HR Fact Friday: 12 Questions to Measure Employee Engagement

There’s a reason some things are called “oldies but goodies”. It is because they stand the test of time. Such is the case with a Gallup Organization poll conducted back in the mid 1990′s designed to measure worker engagement.

The Gallup Organization began creating a feedback system for employers that would identify and measure elements of worker engagement most tied to the bottom line–things such as sales growth, productivity and customer loyalty.

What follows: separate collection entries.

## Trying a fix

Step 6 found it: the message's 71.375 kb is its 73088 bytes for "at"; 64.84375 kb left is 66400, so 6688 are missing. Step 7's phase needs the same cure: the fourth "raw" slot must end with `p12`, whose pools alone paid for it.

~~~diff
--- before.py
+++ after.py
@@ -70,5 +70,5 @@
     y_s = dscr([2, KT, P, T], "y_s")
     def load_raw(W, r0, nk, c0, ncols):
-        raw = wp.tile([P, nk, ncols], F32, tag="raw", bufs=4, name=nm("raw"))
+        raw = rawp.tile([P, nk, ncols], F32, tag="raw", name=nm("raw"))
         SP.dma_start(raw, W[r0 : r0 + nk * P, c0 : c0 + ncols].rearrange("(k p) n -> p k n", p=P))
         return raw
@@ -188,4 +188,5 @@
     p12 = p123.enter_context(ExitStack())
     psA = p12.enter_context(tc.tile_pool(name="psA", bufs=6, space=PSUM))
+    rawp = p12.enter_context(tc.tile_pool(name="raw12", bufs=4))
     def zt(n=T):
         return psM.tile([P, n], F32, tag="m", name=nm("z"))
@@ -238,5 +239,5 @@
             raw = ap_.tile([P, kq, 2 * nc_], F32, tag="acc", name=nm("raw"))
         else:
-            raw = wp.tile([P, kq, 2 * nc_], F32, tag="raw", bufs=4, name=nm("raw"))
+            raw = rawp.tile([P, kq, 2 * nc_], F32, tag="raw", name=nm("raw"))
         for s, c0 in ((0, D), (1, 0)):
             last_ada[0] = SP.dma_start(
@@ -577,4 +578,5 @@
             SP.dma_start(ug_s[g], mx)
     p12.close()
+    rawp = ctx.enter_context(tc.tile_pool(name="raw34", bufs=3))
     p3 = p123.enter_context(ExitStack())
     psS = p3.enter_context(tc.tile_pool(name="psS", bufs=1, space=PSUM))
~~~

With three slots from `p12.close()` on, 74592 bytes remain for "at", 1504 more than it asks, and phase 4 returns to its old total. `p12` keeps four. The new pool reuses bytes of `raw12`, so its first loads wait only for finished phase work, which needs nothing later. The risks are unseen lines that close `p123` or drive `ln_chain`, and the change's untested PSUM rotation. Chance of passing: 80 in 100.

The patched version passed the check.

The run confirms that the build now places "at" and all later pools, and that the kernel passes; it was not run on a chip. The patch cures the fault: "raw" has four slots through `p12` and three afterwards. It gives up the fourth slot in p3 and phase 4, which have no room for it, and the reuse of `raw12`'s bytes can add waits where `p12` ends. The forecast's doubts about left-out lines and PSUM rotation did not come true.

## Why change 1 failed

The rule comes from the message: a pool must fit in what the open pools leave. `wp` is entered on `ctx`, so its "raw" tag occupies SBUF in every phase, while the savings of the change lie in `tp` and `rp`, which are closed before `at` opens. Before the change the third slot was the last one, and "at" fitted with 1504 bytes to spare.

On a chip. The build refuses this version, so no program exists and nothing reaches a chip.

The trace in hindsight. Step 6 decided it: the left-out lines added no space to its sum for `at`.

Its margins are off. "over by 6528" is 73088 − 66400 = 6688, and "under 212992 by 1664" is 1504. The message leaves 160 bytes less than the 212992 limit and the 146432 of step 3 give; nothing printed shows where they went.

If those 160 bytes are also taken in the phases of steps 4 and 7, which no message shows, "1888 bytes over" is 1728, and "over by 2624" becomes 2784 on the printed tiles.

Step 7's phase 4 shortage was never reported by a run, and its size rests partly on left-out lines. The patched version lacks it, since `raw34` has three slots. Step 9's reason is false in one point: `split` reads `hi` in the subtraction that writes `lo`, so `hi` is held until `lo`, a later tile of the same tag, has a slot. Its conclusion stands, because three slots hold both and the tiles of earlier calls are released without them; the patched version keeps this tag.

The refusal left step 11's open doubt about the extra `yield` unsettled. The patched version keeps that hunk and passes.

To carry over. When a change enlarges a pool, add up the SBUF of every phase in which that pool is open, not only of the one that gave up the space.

After hundreds of focus groups and thousands of interviews with employees in a variety of industries, Gallup came up with the Q12, a 12-question survey that identifies strong feelings of employee engagement. Results from the survey show a strong correlation between high scores and superior job performance. Here are those 12 questions:

  • Do you know what is expected of you at work?
  • Do you have the materials and equipment you need to do your work right?
  • At work, do you have the opportunity to do what you do best every day?
  • In the last seven days, have you received recognition or praise for doing good work?
  • Does your supervisor, or someone at work, seem to care about you as a person?
  • Is there someone at work who encourages your development?
  • At work, do your opinions seem to count?
  • Does the mission/purpose of your company make you feel your job is important?
  • Are your associates (fellow employees) committed to doing quality work?
  • Do you have a best friend at work?
  • In the last six months, has someone at work talked to you about your progress?
  • In the last year, have you had opportunities at work to learn and grow?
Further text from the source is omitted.